Shirley stammte aus Saratoga. Sie war Mitglied der Suphur-Kolonie, die auf dem Gelände der Ranch von Raymon Saratoga Schutz gefunden hatte. Eine der Geißeln der Menschheit im 21. Jahrhundert war der Suphur-Pilz. Extrem ansteckend. Extrem gefährlich. Extrem tödlich. Wer sich infizierte, dem standen qualvolle Wochen und Monate bevor, bis der Pilz den Körper entweder besiegt hatte, was den Tod bedeutete, oder der Körper eine Möglichkeit gefunden hatte, mit dem Pilz zusammen zu leben.
Shirley zählte zu der zweiten Kategorie. Der Pilz lebte nach wie vor in ihr, sie war nach wie vor ansteckend und damit eine Gefahr für alle Menschen, die sich nicht als immun erwiesen hatten. Vielleicht die Hälfte, oder nicht einmal ganz die Hälfte zählte zu den Immunen. Auf jeden Fall war der Pilz einer der Gründe, weshalb die Ordnung der Welt zusammengebrochen war. Zusammen mit den Naturkatastrophen, die als direkte Folge der Umweltsünden gesehen wurden, war das Leben nach der Katastrophe nicht mehr vergleichbar mit irgendeiner Art des Zusammenseins früher Zeiten.

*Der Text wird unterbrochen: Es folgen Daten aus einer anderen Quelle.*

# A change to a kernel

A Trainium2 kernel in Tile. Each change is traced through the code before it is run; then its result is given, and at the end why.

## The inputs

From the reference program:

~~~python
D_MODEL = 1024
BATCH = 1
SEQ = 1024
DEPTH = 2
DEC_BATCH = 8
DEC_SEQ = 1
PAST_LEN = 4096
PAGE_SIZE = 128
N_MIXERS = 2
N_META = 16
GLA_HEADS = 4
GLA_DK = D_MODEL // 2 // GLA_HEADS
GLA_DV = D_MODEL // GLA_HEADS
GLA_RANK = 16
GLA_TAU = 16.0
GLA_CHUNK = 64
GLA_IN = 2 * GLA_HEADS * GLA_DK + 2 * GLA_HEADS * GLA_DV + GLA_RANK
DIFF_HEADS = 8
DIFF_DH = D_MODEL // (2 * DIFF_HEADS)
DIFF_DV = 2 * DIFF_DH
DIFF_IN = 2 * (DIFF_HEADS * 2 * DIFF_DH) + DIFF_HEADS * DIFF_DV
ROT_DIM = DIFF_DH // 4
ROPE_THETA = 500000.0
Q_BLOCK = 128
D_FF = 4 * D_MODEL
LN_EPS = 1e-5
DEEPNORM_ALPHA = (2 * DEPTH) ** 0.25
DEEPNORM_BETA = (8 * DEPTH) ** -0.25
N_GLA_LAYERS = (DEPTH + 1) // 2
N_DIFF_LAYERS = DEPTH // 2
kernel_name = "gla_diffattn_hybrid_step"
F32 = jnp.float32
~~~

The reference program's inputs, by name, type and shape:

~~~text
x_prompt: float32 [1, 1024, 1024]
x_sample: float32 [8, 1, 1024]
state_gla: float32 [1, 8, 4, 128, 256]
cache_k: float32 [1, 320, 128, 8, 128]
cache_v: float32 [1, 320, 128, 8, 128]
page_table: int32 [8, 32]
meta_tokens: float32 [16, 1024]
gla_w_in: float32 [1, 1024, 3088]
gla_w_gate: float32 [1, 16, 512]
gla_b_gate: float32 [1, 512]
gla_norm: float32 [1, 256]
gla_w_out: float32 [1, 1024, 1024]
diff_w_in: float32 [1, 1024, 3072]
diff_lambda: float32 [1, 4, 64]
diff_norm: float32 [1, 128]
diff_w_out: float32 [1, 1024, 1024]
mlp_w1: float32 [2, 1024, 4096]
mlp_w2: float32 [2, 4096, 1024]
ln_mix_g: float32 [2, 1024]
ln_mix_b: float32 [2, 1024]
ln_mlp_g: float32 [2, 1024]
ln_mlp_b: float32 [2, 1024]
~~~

Der Begriff Ordnung wandelte sich ebenso wie die Bedeutung des Gesetzes. Das Staatswesen war ebenso niedergegangen wie das Rechtswesen oder das soziale Gefüge innerhalb der verschiedenen Gemeinschaften.
Wenn Shirley allein durch die Wälder streifte oder – wie in diesem Fall – auf Patrouillengang unterwegs war, war kurioserweise ihr größter Schutz die tödliche Krankheit, die sie in sich trug, denn der Suphur-Pilz besaß die unangenehme Eigenschaft, den Körper auch äußerlich anzugreifen. Geschwüre überzogen die Haut, die Zellwucherungen taten ihr Übriges, die Körper zu deformieren. Shirleys Finger waren zum Beispiel zu zwei Klauen und einem überproportional gewachsenen Daumen zusammengewachsen, die schon beim ersten Anblick ihrem Gegenüber signalisierten, es mit einer infizierten Suphur-Kranken zu tun zu haben.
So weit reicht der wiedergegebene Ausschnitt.